Based on the 'Predict' results, I think the model could not find any datapoints in my 'Wiggle' group, creating an empty array during the discover step. If I exclude the 'Wiggle' group from the 'Embed and Cluster Targeted Behavior' step, it will not rise the error. If I afterwards reselect the 'Wiggling' group, it will show another error.

KeyError: 'Wiggle'
Traceback:
File "C:\ProgramData\anaconda3\envs\asoid\lib\site-packages\streamlit\runtime\scriptrunner\script_runner.py", line 535, in _run_script
    exec(code, module.__dict__)
File "C:\Users\Rabenstein\Python\A-SOID-main\asoid\app.py", line 328, in <module>
    main()
File "C:\Users\Rabenstein\Python\A-SOID-main\asoid\app.py", line 322, in main
    G_unsupervised_discovery.main(ri=ri, config=st.session_state['config'])
File "C:\Users\Rabenstein\Python\A-SOID-main\asoid\apps\G_unsupervised_discovery.py", line 473, in main
    behav_groups[target_behav],

I suggest to include something to catch empty groups during or after preprocessing.
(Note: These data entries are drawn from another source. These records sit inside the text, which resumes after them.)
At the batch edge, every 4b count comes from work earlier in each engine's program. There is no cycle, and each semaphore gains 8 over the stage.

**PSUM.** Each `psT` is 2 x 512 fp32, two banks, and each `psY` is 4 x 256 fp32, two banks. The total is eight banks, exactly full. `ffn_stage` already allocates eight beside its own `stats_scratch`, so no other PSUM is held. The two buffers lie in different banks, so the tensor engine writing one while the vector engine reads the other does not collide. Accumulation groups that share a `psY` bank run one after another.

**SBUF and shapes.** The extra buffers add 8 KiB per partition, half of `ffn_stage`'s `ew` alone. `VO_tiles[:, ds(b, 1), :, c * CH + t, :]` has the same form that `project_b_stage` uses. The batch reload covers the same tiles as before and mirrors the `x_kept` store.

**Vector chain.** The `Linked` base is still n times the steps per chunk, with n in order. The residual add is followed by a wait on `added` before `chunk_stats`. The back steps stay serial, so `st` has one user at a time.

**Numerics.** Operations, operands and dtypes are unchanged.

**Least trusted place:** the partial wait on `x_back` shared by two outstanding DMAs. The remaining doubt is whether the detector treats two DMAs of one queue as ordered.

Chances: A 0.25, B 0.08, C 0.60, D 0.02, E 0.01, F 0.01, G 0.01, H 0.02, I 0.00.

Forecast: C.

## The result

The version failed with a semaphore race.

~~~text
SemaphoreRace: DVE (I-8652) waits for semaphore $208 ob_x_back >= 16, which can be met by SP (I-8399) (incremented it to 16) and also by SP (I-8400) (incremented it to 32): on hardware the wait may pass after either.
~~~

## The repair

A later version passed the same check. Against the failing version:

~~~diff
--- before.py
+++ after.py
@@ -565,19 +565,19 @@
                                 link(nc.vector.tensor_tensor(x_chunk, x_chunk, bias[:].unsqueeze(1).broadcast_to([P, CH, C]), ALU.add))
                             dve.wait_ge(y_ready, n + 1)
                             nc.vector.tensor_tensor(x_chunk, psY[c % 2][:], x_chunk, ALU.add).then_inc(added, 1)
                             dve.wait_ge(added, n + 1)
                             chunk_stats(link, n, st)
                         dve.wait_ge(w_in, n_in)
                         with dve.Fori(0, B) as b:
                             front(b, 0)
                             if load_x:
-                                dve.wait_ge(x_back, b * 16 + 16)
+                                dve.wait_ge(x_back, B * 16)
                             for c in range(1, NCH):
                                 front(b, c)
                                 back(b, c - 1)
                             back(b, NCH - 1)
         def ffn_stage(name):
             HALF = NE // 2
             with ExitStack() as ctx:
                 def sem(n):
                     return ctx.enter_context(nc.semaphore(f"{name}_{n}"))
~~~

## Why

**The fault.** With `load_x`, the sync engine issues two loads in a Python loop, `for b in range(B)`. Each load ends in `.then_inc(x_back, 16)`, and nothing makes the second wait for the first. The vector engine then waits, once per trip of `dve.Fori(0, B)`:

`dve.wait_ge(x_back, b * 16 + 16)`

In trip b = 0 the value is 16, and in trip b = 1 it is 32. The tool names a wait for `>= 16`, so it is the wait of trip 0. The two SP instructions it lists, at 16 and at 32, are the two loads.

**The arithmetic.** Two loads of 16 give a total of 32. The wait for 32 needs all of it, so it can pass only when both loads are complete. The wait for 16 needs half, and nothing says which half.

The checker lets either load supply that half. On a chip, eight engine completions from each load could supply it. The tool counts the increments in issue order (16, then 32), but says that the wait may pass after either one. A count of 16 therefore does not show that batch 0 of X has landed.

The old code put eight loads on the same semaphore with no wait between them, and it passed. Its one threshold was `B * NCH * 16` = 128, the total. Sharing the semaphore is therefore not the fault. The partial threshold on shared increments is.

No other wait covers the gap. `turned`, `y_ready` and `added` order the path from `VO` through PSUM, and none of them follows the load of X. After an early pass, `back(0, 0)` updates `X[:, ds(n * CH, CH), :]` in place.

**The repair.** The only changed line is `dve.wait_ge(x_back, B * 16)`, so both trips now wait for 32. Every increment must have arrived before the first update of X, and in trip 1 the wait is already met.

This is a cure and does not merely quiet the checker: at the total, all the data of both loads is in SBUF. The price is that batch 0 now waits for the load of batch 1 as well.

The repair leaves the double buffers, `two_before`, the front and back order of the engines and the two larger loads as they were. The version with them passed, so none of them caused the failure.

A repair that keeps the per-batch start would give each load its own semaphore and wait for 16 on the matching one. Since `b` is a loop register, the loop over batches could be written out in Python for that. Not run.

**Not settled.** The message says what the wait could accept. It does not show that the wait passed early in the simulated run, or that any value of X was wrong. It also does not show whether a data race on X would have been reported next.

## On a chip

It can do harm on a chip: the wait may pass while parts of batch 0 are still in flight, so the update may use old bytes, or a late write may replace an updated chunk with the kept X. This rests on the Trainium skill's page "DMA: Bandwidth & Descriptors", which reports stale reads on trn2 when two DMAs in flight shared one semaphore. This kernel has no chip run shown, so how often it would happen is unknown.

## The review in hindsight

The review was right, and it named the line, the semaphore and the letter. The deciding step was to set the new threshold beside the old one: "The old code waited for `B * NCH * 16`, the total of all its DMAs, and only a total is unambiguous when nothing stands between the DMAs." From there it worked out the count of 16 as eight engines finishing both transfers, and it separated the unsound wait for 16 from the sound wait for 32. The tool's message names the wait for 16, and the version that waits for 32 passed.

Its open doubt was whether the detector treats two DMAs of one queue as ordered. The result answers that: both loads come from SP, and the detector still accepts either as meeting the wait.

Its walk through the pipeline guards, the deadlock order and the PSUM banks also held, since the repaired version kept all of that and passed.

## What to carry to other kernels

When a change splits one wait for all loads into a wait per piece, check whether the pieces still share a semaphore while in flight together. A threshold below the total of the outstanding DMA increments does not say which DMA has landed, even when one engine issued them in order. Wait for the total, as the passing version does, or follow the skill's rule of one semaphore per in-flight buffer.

Then the user can be informed and/or can not select the empty groups for the embedding step.

Screenshots

Prediction results image

with 'Wiggle' group image

Without 'Wiggle' group image

Desktop (please complete the following information):

Project Config (please post the content of the corresponding config.ini file) [Project] PROJECT_TYPE = DeepLabCut PROJECT_NAME = Feb-28-2024_test4 PROJECT_PATH = C:\Users\Rabenstein/Desktop/asoid_output FRAMERATE = 30 KEYPOINTS_CHOSEN = Nose, Front_Right_1, Front_Right_2, Front_Left_1, Front_Left_2, Rear_Right_1, Rear_Right_2, Rear_Left_1, Rear_Left_2, Midline_Front, Midline_Center, Midline_Rear EXCLUDE_OTHER = False FILE_TYPE = csv INDIVIDUALS_CHOSEN = single animal CLASSES = Wiggle, other MULTI_ANIMAL = False IS_3D = False

[Data] DATA_INPUT_FILES = GOPR0612DLC_resnet50_Wiggle_TestJan26shuffle1_100000.csv, GOPR0613DLC_resnet50_Wiggle_TestJan26shuffle1_100000.csv, GOPR0614DLC_resnet50_Wiggle_TestJan26shuffle1_100000.csv, GOPR0615DLC_resnet50_Wiggle_TestJan26shuffle1_100000.csv, GOPR0616DLC_resnet50_Wiggle_TestJan26shuffle1_100000.csv, GOPR0617DLC_resnet50_Wiggle_TestJan26shuffle1_100000.csv, GOPR0618DLC_resnet50_Wiggle_TestJan26shuffle1_100000.csv, GOPR0619DLC_resnet50_Wiggle_TestJan26shuffle1_100000.csv, GOPR0620DLC_resnet50_Wiggle_TestJan26shuffle1_100000.csv, GOPR0621DLC_resnet50_Wiggle_TestJan26shuffle1_100000.csv LABEL_INPUT_FILES = GOPR0612.avi_No focal subject_mod.tsv, GOPR0613.avi_No focal subject_mod.tsv, GOPR0614.avi_No focal subject_mod.tsv, GOPR0615.avi_No focal subject_mod.tsv, GOPR0616.avi_No focal subject_mod.tsv, GOPR0617.avi_No focal subject_mod.tsv, GOPR0618.avi_No focal subject_mod.tsv, GOPR0619.avi_No focal subject_mod.tsv, GOPR0620.avi_No focal subject_mod.tsv, GOPR0621.avi_No focal subject_mod.tsv ROOT_PATH = None

[Processing] LLH_VALUE = 0.1 ITERATION = 0 MIN_DURATION = 0.1 TRAIN_FRACTION = 0.02 MAX_ITER = 100 MAX_SAMPLES_ITER = 20 CONF_THRESHOLD = 0.5 N_SHUFFLED_SPLIT = None

Best wishes, Michael

JensBlack commented 8 months ago

Thank you for reporting this. Indeed, because we use the trained classifier in this step and new data, we could end up with no data for a behavior. Good catch!

I will include an information for this in the next update.